AO VIVO
CARREGANDO... WEB RÁDIO JUVENTUDE
AO VIVO
CARREGANDO... WEB RÁDIO JUVENTUDE
AO VIVO
CARREGANDO... WEB RÁDIO JUVENTUDE

Alba: patrimônio vivo da luta democrática e popular em Alagoas

ALBA CORREIA, uma das mais importantes ativistas alagoanas, terá sua biografia lançada amanhã. Completando 88 anos de idade no dia 13 de maio, contabiliza 64 anos de militância revolucionária, desde quando, em 1962, passou a integrar as fileiras do MEB em Maceió. O Movimento de Educação de Base foi criado em 1961, pela Conferência Nacional dos Bispos do Brasil (CNBB), refletindo e antecipando interpretações avançadas das teses que seriam levadas ao Concílio Vaticano II, cujos trabalhos se estenderiam de 1962 a 1965. O MEB tinha como meta se dedicar à libertação das populações oprimidas através de iniciativas práticas como a alfabetização, usando o método Paulo Freire, e impulsionando movimentos políticos contestatórios ao sistema, como os círculos operários, ligas camponesas, cooperativas, sindicatos e demais entidades representativas não-governamentais.

CÍNTIA RIBEIRO, 
jornalista, escritora, roteirista e ativista libertária, é a responsável pela obra. Dedicou-se a esse trabalho desde 2020, conversando com Alba, selecionando documentos, recolhendo depoimentos de quem militou junto com ela. O resultado – excelente – é uma publicação somando três espaços editoriais: I) a narrativa analítica de Cíntia sobre Alba Correia e os contextos vividos por ela, desde os anos 1960, como mulher negra, educadora, liderança política e sindical, militante de esquerda na clandestinidade e na legalidade democrática; II) a fala memorialística, em primeira pessoa, da biografada; III) depoimentos de ativistas que a acompanharam ao longo de sua trajetória. O livro tem a chancela da Editora da Universidade Estadual de Alagoas (EDUNEAL) e apresentação do Reitor da UNEAL, professor Odilon Máximo.

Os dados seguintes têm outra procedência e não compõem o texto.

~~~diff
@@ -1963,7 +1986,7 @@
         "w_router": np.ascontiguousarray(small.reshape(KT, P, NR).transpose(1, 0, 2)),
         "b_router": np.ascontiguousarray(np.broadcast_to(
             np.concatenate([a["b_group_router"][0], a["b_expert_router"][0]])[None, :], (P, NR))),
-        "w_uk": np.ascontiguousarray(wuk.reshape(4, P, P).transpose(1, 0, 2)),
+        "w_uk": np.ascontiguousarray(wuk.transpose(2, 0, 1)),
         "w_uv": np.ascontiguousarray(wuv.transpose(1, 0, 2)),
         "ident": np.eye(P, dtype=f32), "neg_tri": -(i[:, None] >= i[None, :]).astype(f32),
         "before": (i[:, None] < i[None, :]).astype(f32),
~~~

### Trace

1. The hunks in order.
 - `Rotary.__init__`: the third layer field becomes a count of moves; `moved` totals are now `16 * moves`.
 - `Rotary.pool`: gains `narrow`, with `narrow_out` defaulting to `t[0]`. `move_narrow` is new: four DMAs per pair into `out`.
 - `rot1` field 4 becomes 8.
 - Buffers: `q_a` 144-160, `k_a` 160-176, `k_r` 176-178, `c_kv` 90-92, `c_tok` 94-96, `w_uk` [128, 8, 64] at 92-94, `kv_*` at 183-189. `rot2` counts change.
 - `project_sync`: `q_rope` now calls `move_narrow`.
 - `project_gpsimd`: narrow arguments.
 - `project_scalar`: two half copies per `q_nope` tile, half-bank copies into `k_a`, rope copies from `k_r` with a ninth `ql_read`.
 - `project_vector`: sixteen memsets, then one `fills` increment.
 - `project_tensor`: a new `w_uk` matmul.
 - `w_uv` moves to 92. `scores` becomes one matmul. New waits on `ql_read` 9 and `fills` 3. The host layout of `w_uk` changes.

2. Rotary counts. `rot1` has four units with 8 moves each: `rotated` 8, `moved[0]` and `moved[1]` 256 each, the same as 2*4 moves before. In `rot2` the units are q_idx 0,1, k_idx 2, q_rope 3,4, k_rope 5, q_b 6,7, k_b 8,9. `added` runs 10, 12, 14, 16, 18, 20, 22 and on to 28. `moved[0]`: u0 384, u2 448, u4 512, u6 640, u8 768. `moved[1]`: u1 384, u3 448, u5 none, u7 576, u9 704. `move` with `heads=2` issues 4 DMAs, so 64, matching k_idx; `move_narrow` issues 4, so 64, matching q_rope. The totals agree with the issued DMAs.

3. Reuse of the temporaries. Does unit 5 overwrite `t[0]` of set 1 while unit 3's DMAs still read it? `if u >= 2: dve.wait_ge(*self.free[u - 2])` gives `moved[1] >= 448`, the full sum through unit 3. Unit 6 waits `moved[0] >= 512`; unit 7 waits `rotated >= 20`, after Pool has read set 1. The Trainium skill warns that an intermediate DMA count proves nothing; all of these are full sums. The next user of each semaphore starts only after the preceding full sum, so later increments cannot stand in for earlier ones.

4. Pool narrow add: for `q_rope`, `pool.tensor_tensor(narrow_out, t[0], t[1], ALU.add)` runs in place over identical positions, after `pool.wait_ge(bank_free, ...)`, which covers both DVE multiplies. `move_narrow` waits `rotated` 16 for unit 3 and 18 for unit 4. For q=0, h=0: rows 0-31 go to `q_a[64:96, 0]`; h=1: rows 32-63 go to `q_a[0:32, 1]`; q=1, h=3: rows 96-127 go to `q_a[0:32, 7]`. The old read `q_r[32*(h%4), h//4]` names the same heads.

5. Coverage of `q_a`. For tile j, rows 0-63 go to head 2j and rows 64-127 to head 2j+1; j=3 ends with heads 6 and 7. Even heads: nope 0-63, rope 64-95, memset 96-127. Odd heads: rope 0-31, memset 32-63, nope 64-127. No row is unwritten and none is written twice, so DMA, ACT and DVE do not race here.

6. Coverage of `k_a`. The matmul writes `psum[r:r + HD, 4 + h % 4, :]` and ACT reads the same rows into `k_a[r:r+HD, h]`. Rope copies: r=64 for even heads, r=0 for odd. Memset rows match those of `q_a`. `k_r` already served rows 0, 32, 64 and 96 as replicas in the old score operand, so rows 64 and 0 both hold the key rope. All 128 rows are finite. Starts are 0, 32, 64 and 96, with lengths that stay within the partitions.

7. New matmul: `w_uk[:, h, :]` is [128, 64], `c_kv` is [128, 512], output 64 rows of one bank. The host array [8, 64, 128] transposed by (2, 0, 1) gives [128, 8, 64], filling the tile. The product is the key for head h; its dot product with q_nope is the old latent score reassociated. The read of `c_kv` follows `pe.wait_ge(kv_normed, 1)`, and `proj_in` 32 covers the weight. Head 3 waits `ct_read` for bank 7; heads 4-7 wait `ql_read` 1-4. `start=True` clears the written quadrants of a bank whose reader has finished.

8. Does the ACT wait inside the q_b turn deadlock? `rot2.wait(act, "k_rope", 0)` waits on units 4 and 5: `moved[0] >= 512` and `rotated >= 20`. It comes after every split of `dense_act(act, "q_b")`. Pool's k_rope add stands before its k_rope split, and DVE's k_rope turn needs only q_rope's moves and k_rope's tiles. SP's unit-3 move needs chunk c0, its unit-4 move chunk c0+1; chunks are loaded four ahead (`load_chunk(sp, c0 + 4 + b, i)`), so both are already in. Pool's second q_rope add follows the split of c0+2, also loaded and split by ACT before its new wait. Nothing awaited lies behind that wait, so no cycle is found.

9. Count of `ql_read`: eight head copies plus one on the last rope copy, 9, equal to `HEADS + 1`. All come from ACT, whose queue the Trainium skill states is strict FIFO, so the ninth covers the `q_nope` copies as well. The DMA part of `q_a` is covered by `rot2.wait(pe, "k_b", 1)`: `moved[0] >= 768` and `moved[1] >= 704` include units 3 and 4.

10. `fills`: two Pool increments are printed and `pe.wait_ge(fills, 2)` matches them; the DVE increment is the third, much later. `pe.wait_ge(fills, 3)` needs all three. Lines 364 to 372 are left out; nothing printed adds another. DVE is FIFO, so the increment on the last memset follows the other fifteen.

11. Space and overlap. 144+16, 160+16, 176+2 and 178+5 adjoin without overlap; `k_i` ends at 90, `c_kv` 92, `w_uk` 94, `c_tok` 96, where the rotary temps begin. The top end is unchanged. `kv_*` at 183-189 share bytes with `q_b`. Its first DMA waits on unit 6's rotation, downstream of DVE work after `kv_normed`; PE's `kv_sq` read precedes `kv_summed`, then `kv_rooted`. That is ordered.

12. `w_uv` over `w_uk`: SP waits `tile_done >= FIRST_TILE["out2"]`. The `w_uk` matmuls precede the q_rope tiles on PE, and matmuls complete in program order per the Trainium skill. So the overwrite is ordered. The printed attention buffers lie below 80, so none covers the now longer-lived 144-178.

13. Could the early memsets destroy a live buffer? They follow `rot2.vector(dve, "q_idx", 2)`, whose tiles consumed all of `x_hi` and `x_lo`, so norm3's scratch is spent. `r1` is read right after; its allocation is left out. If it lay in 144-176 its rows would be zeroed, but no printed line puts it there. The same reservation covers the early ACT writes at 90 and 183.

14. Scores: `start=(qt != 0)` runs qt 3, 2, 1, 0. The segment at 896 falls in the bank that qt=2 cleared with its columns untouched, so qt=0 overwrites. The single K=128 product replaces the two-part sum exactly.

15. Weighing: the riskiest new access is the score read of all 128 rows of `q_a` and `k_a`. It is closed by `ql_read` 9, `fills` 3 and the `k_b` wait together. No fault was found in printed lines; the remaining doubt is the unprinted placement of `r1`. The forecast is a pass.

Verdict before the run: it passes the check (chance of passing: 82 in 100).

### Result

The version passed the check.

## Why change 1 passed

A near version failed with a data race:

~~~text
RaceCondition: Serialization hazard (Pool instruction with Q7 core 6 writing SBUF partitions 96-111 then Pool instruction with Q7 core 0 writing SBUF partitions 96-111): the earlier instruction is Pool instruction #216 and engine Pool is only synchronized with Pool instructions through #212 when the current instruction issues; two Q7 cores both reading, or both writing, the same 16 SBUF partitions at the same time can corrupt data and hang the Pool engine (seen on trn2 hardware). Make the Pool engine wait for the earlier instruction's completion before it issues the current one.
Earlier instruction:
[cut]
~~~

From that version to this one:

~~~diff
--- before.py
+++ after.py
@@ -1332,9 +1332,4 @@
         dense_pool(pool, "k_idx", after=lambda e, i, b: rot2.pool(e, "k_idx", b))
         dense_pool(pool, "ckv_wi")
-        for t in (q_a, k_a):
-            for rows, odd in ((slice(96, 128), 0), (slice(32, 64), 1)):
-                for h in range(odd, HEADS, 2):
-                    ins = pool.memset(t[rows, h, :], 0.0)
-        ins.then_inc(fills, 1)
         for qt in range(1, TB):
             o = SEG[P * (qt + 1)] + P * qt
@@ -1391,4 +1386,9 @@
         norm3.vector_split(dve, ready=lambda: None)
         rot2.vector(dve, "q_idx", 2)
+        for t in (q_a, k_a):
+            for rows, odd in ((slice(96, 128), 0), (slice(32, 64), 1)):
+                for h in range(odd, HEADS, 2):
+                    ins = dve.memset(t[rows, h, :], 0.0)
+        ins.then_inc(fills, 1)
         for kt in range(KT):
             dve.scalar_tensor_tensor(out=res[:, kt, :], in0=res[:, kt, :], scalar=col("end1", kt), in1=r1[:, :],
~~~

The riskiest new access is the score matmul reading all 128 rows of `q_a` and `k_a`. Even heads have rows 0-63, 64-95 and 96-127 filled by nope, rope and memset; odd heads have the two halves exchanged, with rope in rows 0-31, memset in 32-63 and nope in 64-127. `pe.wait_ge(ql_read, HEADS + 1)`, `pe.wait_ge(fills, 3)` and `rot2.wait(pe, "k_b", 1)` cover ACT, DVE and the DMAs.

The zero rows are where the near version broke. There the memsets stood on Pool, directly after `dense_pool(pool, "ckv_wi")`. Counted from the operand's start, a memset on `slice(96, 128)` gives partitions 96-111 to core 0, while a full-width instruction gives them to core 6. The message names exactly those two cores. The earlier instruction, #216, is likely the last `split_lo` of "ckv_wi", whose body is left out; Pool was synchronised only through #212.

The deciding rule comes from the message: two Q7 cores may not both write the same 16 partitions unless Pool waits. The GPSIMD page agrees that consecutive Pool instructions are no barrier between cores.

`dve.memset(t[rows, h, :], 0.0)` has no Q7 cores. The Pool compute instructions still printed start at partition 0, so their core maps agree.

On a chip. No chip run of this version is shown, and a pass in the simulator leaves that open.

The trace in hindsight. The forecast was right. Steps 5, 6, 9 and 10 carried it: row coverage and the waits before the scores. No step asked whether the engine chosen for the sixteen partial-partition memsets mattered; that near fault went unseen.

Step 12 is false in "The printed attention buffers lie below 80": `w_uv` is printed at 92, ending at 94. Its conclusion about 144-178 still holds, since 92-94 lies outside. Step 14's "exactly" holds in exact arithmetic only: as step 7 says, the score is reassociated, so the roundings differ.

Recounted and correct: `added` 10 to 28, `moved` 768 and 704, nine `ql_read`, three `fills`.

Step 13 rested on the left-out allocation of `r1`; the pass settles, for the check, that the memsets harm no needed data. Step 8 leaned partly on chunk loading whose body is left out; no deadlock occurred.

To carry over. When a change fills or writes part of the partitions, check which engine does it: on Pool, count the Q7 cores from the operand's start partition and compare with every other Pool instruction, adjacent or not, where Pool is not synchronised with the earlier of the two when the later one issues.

NA AGITADA DÉCADA 1960-1970, 
Alba Correia destacou-se, atuando especialmente nos processos de cooperativismo, e na educação de base, em Alagoas. Ela acompanhou, por dentro, as ebulições que transformaram o perfil dos movimentos da juventude católica em organizações cada vez mais engajadas na luta contra as injustiças sociais. Foi uma das primeiras lideranças alagoanas a ingressar na Ação Popular (AP), também pioneira no salto para Ação Popular Marxista-Leninista, e igualmente esteve na linha de frente da militância da APML que optou por se filiar ao PCdoB. Nos primórdios de AP, militou ao lado da alagoana Macilea Rocha, que se mudaria para São Paulo no final dos anos 1960 e lá se tornaria mãe de Alexandre Padilha, hoje ministro da Saúde pela segunda vez. Jarede Viana e Ivanilda Verçosa foram outras companheiras de AP que seguiram o mesmo caminho de luta e se tornaram também referências da esquerda em Maceió.

COM EDUARDO BOMFIM,
 reestruturou o PCdoB em Alagoas a partir de 1973. Atuaram em dupla, como principais dirigentes políticos da sigla, durante os períodos mais duros da repressão. Em 1977, deram início a um ousado e bem-sucedido plano de expansão partidária, ainda sob rigorosa clandestinidade. De 1978 em diante foi uma espiral de crescimento, começando pelo movimento estudantil universitário, irradiando em seguida para o movimento secundarista e para os espaços sindicais. Alba se afirmou como a principal liderança de massas do professorado alagoano, elegendo-se como presidenta da APAL (Associação dos Professores de Alagoas) e em seguida fundando o Sindicato dos Trabalhadores em Educação de Alagoas (Sinteal).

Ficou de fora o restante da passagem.